We collect information to enable us to carry out our care advice services for you. We only collect information that you provide. This information may include identity data, contact data, health data and financial data. We only use this information to enable us to carry out our work.

​

Our name and contact details

Grace Consulting is a trading name of Cain and Paton Limited, registered company number 1961181.

 

Our Data Protection Officer

Grace Consulting has a Data Protection Officer, who can be contacted in the following ways should you have any questions, complaints or feedback about your privacy.

​

Email:

david.nugent@graceconsulting.co.uk

​

Mail:
Data Protection Officer
Grace Consulting
23 Kings Road
The Street
Shalford
Surrey
GU4 8JU

​

Our lawful base for processing your personal data

​

We have a number of lawful reasons for using (or 'processing') your personal data.

One of our lawful reasons, in accordance with Article 6 of the UK GDPR, is that you have given us consent to process your personal data for the purpose of delivering our service to you.

Another of our lawful reasons is called 'legitimate interests'.

Broadly speaking, legitimate interests means that we can process your personal information if we have a genuine and legitimate reason to do so and we are not harming any of your rights and interests.

The following are some examples of when and why we would use this approach during our normal course of business:

• To improve and enhance our services: When we do process your data, we will use it to benefit you and to make your experience better and to improve our services.

• Your best interest: Processing your information to protect you when using our website and to ensure our websites and systems are secure.

• Personalisation: Where the processing enables us to enhance, modify, personalise or otherwise improve our services/communications for the benefit of our customers.

• Analytics: To process your personal data for the purposes of customer analysis, assessment, profiling and direct marketing, on a personalised or aggregated basis, to help us with our services and to provide you with the most relevant information as long as this does not harm any of your rights and interests.
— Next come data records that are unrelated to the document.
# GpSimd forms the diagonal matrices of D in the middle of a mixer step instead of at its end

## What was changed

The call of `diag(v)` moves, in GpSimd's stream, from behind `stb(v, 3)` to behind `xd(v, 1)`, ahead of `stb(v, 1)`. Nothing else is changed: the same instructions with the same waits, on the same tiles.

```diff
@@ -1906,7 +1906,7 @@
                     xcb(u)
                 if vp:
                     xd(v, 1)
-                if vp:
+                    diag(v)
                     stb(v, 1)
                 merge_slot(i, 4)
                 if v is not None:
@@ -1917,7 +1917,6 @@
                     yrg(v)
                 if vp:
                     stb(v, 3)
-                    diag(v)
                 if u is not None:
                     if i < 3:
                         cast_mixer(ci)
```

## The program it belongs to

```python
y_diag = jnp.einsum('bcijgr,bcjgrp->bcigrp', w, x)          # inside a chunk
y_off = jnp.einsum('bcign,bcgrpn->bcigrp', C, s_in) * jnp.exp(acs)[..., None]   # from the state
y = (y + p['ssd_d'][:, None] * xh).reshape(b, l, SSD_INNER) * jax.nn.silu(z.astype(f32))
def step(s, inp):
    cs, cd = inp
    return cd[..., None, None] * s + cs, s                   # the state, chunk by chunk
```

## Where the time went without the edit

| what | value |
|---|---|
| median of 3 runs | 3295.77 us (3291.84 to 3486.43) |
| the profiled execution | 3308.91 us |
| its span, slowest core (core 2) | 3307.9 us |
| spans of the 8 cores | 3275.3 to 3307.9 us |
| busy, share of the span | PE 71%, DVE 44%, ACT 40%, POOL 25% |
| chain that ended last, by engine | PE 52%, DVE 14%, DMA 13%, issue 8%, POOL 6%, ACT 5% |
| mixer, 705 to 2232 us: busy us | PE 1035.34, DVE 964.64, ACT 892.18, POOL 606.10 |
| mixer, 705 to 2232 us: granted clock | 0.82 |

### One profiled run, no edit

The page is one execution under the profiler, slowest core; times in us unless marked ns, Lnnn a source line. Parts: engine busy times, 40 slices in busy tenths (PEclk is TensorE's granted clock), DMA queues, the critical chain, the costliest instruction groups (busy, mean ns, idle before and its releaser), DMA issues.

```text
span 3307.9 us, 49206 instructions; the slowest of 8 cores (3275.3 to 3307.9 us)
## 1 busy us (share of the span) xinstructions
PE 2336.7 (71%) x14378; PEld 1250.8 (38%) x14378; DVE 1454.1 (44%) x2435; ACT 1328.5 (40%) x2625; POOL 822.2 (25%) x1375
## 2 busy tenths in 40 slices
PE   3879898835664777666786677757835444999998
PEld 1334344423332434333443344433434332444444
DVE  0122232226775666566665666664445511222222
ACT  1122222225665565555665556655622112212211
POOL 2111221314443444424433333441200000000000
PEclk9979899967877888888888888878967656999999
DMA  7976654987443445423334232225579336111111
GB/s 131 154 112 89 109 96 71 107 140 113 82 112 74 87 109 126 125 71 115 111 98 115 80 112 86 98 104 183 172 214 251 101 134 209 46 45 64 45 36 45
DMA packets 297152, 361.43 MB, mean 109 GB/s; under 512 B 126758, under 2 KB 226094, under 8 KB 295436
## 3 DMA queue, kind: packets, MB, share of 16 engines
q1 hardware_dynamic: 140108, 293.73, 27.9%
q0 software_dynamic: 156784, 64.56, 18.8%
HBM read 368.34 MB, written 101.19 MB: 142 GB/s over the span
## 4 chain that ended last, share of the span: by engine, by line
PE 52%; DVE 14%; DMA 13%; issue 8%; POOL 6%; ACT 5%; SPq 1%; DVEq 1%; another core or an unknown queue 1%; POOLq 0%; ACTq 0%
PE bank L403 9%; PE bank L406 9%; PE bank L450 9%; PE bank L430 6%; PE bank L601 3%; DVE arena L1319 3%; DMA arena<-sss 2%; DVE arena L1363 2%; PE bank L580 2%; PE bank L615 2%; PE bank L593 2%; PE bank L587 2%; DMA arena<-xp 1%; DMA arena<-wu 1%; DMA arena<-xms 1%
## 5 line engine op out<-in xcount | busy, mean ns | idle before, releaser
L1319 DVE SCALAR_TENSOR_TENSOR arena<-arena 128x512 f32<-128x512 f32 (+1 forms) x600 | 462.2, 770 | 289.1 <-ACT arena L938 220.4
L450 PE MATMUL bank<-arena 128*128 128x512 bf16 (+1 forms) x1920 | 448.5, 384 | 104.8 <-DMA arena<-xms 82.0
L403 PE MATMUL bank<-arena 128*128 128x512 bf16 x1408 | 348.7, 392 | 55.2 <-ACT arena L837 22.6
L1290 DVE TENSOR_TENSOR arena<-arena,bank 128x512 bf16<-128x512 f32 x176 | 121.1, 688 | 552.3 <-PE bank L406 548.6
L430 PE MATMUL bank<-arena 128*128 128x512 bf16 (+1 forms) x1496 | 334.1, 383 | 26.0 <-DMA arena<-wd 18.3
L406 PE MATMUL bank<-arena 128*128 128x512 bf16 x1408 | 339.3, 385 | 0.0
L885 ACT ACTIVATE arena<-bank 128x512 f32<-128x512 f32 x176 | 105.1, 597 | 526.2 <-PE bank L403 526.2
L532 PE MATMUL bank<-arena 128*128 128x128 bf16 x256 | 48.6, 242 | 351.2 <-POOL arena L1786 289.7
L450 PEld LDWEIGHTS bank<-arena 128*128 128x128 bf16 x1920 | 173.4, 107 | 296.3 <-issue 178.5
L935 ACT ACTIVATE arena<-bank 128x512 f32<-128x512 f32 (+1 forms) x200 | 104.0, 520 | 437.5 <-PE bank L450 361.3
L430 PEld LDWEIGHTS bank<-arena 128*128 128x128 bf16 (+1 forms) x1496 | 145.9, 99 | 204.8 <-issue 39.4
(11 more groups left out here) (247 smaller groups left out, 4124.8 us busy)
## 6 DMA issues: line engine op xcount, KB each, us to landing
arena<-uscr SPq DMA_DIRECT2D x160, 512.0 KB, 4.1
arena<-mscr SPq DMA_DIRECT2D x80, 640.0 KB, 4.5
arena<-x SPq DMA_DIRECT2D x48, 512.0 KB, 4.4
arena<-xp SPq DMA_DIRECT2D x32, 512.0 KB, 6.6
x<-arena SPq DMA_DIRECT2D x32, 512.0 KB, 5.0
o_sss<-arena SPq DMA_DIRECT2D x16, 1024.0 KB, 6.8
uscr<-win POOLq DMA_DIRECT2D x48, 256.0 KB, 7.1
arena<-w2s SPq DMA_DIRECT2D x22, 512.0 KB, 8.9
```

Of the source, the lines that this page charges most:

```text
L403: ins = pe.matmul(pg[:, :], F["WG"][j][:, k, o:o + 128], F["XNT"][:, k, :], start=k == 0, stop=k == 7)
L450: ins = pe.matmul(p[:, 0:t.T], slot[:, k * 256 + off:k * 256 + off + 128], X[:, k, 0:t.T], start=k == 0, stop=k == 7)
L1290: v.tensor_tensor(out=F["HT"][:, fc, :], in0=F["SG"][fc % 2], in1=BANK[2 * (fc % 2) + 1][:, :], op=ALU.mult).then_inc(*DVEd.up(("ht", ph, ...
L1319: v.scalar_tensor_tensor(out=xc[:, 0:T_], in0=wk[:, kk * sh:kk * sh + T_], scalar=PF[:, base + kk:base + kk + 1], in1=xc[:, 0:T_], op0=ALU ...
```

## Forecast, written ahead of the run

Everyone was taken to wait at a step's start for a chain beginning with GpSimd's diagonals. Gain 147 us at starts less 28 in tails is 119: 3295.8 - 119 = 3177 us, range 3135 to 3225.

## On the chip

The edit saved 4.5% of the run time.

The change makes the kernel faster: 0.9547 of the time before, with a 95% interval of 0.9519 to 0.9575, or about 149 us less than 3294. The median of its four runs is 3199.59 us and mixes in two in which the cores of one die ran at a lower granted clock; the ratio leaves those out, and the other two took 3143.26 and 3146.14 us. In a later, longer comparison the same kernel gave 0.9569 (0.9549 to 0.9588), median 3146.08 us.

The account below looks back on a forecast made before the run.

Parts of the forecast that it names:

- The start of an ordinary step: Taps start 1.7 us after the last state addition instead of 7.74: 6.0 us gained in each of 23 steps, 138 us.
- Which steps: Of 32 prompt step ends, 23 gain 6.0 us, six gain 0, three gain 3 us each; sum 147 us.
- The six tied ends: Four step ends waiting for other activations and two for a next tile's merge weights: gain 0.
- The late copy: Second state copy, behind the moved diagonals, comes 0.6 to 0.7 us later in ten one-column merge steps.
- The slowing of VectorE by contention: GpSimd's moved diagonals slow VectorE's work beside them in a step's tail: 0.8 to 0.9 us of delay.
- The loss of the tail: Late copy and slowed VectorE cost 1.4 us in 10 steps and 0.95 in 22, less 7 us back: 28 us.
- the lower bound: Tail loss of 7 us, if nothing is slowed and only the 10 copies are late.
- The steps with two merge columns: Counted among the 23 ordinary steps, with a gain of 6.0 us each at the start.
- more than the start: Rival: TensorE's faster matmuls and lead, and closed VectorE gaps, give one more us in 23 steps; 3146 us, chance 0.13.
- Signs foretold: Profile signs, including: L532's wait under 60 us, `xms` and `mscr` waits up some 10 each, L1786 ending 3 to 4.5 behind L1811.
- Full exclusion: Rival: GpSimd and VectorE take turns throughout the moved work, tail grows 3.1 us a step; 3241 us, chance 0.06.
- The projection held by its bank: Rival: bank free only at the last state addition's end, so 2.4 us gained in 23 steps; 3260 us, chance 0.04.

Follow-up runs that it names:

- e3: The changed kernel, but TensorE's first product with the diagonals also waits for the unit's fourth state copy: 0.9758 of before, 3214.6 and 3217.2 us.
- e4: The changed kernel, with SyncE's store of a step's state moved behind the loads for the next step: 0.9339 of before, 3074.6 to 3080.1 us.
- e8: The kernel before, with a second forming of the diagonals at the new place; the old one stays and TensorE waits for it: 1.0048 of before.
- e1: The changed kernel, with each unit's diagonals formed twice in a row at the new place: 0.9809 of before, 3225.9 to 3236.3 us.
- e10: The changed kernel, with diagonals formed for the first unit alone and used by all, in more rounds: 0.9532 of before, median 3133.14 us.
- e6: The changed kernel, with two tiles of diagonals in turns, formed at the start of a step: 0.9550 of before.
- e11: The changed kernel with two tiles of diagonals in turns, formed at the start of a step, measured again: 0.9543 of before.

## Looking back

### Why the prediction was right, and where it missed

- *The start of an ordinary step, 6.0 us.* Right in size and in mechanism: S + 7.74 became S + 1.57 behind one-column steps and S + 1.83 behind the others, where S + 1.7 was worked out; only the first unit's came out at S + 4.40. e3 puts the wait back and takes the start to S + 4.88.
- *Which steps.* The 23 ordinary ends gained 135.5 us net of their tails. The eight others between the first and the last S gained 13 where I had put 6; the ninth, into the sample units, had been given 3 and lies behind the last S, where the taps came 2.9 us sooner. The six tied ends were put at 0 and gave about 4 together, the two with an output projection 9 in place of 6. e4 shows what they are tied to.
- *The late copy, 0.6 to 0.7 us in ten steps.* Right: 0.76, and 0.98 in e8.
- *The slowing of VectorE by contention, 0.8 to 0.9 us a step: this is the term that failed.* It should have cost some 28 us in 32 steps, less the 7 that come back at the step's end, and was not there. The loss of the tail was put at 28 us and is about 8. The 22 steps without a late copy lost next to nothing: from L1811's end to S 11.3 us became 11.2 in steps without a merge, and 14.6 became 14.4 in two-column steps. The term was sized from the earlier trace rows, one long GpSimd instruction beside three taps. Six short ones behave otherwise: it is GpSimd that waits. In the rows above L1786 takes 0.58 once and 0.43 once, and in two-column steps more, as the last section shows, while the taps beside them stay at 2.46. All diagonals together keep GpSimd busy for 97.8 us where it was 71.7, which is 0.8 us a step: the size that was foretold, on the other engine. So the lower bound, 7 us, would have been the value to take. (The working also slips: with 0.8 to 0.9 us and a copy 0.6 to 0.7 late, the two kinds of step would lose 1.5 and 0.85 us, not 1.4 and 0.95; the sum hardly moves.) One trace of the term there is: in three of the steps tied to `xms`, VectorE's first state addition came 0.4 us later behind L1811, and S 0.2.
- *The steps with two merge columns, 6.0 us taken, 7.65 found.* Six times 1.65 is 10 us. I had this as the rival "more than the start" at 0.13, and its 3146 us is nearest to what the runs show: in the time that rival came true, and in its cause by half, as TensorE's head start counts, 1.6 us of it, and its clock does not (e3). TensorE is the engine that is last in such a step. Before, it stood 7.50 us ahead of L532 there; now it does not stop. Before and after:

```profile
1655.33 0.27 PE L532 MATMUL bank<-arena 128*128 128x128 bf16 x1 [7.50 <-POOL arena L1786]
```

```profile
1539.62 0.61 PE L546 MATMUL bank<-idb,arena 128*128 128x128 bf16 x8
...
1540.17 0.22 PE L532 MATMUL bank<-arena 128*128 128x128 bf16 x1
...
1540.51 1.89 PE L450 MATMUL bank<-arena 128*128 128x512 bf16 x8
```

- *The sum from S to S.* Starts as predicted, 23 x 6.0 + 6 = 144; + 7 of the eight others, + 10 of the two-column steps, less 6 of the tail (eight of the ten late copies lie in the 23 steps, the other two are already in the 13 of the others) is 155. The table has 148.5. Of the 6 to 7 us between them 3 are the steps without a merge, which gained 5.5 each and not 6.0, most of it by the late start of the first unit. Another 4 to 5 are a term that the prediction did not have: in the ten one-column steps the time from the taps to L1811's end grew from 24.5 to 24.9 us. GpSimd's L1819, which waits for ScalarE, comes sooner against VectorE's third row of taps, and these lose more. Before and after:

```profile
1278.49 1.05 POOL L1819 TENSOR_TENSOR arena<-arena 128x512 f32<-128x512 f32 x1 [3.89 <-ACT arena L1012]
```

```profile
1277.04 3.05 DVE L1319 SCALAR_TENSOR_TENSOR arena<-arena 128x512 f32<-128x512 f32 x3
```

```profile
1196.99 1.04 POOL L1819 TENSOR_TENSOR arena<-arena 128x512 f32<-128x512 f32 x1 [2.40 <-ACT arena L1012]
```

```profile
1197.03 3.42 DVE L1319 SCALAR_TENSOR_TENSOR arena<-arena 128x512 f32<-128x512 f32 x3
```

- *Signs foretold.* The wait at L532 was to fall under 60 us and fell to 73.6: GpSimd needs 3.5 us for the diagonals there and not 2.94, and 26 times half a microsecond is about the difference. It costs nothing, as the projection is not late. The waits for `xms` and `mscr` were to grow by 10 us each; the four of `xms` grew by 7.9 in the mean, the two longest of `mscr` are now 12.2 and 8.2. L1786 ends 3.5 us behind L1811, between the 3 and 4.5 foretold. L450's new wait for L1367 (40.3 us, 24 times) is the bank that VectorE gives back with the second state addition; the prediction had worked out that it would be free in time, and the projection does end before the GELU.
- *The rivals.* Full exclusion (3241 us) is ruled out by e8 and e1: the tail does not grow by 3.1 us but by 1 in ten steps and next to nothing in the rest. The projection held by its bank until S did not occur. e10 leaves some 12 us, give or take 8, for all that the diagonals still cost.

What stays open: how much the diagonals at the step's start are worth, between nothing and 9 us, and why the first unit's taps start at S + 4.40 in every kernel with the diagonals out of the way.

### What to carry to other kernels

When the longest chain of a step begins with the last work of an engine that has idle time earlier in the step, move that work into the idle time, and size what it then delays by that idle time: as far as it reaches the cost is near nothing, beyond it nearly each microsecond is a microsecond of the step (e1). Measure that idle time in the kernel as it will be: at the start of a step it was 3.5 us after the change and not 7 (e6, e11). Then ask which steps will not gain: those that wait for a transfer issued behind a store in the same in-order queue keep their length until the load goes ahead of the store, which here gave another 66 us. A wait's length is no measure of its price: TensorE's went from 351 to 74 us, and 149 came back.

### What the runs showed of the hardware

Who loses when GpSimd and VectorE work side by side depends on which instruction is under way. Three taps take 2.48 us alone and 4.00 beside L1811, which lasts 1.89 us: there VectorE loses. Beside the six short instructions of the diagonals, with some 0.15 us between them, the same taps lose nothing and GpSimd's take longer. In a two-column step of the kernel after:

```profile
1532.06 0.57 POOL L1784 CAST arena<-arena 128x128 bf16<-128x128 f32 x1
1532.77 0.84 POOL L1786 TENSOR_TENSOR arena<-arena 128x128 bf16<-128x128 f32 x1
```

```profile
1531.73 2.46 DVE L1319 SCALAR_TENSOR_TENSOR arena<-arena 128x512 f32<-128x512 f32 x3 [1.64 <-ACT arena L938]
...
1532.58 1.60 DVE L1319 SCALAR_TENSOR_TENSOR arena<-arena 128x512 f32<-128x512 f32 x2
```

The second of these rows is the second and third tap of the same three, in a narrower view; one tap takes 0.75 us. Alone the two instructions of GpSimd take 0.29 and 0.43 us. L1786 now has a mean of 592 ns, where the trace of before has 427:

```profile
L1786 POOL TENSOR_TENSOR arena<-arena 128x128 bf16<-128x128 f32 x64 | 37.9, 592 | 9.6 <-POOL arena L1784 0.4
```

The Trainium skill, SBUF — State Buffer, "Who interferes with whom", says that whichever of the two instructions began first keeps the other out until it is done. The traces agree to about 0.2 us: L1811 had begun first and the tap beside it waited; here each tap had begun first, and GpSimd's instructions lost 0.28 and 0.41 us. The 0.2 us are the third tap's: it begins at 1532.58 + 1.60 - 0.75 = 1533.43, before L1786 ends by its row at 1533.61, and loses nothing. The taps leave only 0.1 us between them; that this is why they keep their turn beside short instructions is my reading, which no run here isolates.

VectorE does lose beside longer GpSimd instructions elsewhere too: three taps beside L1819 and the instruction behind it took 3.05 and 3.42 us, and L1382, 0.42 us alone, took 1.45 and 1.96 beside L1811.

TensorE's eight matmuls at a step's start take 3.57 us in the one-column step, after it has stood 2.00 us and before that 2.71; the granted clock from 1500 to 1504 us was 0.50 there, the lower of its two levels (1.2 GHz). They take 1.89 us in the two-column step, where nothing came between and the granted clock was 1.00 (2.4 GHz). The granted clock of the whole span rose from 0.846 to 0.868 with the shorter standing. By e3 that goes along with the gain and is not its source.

• Research: To determine the effectiveness of promotional campaigns and advertising and to develop our services, systems and relationships with you.

• Due Diligence: We may need to conduct investigations on existing customers, potential customers and business partners to determine if those companies and individuals have been involved or convicted of offences such as fraud, bribery and corruption.
   

When we process your personal information for our legitimate interests, we will consider and balance any potential impact on you and your rights under data protection and any other relevant law. Our legitimate business interests do not automatically override your interests – we will not use your personal data for activities where our interests are overridden by the impact on you (unless we have your consent or are otherwise required or permitted to by law).

​

Sharing your personal data

Other than as noted below, we never pass on any of your personal information to third parties without your permission.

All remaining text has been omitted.